7 files changed, 70 insertions, 5 deletions

diff --git a/changelogs/unreleased/oauth_bypass_two_factor.yml b/changelogs/unreleased/oauth_bypass_two_factor.yml
new file mode 100644
index 00000000000..7261e65a9f3
--- /dev/null
+++ b/changelogs/unreleased/oauth_bypass_two_factor.yml
@@ -0,0 +1,5 @@
+---
+title: Add option to allow OAuth providers to bypass two factor
+merge_request: 31996
+author: Dodocat
+type: added
diff --git a/config/gitlab.yml.example b/config/gitlab.yml.example
index 973c2747838..20b1020e025 100644
--- a/config/gitlab.yml.example
+++ b/config/gitlab.yml.example
@@ -780,6 +780,14 @@ production: &base
     # (default: [])
     external_providers: []
 
+    # CAUTION!
+    # This allows users to login with the specified providers without two factor.
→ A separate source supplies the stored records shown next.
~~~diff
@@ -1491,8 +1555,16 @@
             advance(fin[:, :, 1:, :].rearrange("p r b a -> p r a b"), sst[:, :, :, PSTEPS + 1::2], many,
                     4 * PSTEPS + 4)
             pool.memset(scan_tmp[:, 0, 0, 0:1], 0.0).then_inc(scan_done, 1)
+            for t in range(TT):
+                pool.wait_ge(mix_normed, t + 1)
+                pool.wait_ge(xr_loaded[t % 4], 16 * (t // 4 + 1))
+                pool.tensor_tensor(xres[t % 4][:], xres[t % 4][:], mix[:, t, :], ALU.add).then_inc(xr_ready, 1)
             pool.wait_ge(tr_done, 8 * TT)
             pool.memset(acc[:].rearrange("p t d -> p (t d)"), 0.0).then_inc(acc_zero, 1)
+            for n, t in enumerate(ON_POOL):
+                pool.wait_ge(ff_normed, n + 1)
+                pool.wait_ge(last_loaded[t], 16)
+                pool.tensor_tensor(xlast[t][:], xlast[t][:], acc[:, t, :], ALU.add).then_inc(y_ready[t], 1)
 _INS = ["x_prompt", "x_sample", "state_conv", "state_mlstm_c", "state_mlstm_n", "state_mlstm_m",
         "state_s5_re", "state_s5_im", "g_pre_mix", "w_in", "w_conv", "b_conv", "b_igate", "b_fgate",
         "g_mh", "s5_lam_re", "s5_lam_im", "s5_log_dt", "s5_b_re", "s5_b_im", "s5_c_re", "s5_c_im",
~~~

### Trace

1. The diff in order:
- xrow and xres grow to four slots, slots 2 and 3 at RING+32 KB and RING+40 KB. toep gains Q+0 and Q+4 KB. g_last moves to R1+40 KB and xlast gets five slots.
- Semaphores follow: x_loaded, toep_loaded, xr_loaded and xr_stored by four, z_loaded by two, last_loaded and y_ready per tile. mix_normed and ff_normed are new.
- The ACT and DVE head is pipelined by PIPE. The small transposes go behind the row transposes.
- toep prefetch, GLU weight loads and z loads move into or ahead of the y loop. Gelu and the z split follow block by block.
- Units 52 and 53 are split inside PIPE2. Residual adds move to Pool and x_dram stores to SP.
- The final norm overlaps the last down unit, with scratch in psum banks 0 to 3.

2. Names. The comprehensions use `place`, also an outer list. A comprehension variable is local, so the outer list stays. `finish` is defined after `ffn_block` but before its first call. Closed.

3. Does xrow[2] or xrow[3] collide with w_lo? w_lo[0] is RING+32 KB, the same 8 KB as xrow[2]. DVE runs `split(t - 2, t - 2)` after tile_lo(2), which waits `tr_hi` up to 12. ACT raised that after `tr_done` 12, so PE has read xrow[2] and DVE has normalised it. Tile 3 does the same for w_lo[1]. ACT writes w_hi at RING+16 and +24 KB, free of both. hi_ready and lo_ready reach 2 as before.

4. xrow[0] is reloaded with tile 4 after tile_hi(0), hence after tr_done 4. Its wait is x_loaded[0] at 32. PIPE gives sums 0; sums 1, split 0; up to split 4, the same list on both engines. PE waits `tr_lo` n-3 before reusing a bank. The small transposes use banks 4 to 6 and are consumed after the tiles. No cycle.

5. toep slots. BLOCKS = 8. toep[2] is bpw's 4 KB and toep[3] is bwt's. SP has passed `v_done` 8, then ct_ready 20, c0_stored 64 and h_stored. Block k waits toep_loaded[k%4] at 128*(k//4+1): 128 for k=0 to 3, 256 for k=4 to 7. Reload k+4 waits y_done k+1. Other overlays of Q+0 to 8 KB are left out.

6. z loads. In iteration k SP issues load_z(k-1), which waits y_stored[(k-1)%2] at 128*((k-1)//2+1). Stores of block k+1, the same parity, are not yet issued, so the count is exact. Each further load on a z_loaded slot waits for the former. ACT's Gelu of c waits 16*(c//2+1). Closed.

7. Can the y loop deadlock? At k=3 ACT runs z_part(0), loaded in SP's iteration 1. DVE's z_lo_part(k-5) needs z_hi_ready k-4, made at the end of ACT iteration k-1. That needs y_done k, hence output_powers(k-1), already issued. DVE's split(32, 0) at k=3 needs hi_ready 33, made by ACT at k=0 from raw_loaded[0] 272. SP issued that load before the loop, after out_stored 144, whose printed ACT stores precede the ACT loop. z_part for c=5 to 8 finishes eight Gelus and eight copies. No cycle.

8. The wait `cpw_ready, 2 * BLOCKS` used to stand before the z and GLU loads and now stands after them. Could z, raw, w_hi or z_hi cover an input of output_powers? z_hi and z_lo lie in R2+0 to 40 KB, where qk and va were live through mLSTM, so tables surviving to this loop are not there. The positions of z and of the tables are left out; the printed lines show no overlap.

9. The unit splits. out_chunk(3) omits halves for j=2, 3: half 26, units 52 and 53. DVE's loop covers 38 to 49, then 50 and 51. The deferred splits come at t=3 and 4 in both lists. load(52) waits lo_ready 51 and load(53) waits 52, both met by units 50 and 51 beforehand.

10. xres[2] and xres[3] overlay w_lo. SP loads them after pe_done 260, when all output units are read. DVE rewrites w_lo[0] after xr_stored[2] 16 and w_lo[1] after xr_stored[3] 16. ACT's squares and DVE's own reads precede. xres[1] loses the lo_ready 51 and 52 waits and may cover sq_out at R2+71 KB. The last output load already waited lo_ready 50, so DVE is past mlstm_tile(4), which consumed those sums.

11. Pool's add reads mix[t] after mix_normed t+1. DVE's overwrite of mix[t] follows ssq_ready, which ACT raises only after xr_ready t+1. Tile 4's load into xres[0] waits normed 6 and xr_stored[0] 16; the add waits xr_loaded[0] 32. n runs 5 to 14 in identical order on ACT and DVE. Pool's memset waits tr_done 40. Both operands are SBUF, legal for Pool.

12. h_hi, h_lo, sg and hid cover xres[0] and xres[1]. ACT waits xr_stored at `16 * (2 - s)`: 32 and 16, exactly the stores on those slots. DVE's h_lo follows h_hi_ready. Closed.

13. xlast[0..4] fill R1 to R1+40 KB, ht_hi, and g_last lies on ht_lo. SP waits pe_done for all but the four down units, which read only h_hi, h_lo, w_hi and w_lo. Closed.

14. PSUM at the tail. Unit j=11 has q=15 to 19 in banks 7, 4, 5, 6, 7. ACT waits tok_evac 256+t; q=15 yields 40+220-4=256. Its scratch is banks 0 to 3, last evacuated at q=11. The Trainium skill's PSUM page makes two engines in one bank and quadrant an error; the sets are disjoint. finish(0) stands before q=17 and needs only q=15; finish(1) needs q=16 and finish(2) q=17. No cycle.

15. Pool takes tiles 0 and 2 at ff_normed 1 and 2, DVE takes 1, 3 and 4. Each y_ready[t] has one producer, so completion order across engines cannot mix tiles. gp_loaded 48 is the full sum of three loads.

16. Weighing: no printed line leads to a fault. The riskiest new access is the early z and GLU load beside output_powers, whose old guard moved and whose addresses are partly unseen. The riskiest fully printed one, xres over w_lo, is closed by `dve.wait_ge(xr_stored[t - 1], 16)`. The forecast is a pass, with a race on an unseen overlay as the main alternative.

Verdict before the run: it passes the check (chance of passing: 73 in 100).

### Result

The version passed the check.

Define the allowed providers
+    # using an array, e.g. ["twitter", 'google_oauth2'], or as true/false to allow all providers or none.
+    # This option should only be configured for providers which already have two factor. 
+    # This configration dose not apply to SAML.
+    # (default: false)
+    allow_bypass_two_factor: ["twitter", 'google_oauth2']
+
     ## Auth providers
     # Uncomment the following lines and fill in the data of the auth provider you want to use
     # If your favorite auth provider is not listed you can use others:
diff --git a/config/initializers/1_settings.rb b/config/initializers/1_settings.rb
index fdc6b0a05ab..81433b620bc 100644
--- a/config/initializers/1_settings.rb
+++ b/config/initializers/1_settings.rb
@@ -84,6 +84,7 @@ Settings['omniauth'] ||= Settingslogic.new({})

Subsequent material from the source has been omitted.